** EXERCISE GOAL **
Starting at the first line of the data below, write out each line exactly until you reach the line containing "-207,8 +208,6 @@", and include that line too.

** EXCERPTED RECORDS **
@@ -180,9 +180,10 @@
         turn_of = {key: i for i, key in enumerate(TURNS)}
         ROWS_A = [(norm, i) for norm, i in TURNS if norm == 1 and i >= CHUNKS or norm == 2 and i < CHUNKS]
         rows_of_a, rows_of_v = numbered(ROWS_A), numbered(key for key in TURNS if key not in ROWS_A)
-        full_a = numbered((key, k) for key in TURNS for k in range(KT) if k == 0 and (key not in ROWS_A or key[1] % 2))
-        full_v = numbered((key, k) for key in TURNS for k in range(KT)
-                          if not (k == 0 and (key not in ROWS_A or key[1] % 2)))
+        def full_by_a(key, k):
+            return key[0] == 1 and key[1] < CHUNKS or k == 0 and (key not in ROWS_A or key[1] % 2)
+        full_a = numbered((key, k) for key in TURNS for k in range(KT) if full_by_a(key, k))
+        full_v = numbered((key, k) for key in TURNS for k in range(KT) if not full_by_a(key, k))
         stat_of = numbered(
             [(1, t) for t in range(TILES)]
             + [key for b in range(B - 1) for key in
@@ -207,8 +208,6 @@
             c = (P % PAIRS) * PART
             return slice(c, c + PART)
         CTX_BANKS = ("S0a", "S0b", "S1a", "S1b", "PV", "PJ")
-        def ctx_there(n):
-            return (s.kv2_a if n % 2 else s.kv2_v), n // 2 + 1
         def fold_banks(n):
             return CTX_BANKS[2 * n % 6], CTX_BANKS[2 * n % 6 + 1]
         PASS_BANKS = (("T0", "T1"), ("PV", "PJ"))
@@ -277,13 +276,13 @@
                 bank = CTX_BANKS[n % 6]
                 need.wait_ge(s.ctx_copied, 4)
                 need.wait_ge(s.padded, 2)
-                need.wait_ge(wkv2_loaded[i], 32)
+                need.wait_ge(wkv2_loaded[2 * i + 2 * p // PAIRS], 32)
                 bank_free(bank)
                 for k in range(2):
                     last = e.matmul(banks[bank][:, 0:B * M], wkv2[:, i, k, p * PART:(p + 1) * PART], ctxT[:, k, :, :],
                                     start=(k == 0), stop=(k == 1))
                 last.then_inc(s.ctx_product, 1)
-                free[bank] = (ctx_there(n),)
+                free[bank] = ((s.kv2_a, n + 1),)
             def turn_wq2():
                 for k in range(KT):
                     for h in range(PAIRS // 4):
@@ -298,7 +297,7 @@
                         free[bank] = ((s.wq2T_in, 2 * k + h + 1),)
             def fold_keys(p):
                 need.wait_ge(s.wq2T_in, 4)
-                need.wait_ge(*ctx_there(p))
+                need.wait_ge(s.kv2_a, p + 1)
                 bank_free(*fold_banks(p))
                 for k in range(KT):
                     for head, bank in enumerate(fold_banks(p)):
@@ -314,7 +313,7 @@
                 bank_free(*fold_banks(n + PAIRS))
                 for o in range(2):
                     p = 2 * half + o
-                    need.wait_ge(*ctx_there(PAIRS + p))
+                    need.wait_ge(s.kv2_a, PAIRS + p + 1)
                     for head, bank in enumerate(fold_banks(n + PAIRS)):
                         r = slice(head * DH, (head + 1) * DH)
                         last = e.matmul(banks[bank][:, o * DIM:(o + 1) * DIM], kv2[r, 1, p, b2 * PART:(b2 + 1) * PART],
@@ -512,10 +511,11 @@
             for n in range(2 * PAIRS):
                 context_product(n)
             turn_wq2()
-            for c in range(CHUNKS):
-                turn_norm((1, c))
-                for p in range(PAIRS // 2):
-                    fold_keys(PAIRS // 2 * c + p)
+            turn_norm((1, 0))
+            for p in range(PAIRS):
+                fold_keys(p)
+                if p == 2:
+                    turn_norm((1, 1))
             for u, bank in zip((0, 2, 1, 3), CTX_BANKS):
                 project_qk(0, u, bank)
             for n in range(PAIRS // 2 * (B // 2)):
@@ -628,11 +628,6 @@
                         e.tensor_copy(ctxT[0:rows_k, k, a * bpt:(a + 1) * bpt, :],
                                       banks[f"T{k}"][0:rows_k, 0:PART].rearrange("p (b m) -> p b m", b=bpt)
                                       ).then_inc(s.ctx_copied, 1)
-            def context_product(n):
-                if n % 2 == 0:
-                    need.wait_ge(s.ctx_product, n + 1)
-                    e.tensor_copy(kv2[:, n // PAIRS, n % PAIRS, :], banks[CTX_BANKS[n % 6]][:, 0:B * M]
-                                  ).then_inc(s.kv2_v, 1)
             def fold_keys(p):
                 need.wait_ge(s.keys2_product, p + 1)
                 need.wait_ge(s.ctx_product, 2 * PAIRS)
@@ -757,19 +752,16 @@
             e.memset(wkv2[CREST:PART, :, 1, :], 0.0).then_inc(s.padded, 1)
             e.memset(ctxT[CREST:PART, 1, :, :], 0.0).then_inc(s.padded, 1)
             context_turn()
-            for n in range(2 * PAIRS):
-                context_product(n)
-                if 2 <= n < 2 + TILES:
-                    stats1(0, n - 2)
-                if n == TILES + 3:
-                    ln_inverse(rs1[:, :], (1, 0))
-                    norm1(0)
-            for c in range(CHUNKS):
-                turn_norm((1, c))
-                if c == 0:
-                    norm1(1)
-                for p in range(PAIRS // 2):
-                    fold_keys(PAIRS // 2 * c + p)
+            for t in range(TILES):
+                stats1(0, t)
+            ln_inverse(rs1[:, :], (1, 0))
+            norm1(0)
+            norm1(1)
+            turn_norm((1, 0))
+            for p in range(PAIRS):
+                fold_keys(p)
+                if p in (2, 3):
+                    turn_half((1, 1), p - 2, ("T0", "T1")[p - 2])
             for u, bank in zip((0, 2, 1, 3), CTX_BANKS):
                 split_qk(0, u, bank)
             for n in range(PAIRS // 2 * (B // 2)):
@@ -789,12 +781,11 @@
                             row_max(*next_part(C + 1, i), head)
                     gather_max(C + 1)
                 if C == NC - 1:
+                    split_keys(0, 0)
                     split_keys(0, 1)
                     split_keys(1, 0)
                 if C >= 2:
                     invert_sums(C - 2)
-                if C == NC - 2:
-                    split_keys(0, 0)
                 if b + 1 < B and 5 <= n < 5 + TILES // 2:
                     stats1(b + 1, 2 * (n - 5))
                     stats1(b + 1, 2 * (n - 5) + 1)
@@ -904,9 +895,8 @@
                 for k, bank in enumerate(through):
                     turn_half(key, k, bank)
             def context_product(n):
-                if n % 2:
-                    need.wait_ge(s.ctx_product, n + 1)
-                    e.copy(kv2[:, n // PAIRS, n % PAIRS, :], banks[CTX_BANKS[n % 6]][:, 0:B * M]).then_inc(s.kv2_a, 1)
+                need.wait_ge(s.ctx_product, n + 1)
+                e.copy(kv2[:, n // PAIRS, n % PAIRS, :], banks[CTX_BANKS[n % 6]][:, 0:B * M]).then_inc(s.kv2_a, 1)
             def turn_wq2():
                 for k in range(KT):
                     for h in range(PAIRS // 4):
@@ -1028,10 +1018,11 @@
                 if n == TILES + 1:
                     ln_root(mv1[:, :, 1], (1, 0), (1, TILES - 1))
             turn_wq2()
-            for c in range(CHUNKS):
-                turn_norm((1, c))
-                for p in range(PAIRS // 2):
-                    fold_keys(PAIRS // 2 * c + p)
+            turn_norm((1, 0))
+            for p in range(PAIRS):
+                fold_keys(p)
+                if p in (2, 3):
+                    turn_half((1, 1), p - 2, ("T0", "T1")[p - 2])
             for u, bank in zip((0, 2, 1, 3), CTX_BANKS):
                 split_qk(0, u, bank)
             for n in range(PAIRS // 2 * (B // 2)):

** TASK ANSWER **
@@ -180,9 +180,10 @@
         turn_of = {key: i for i, key in enumerate(TURNS)}
         ROWS_A = [(norm, i) for norm, i in TURNS if norm == 1 and i >= CHUNKS or norm == 2 and i < CHUNKS]
         rows_of_a, rows_of_v = numbered(ROWS_A), numbered(key for key in TURNS if key not in ROWS_A)
-        full_a = numbered((key, k) for key in TURNS for k in range(KT) if k == 0 and (key not in ROWS_A or key[1] % 2))
-        full_v = numbered((key, k) for key in TURNS for k in range(KT)
-                          if not (k == 0 and (key not in ROWS_A or key[1] % 2)))
+        def full_by_a(key, k):
+            return key[0] == 1 and key[1] < CHUNKS or k == 0 and (key not in ROWS_A or key[1] % 2)
+        full_a = numbered((key, k) for key in TURNS for k in range(KT) if full_by_a(key, k))
+        full_v = numbered((key, k) for key in TURNS for k in range(KT) if not full_by_a(key, k))
         stat_of = numbered(
             [(1, t) for t in range(TILES)]
             + [key for b in range(B - 1) for key in
@@ -207,8 +208,6 @@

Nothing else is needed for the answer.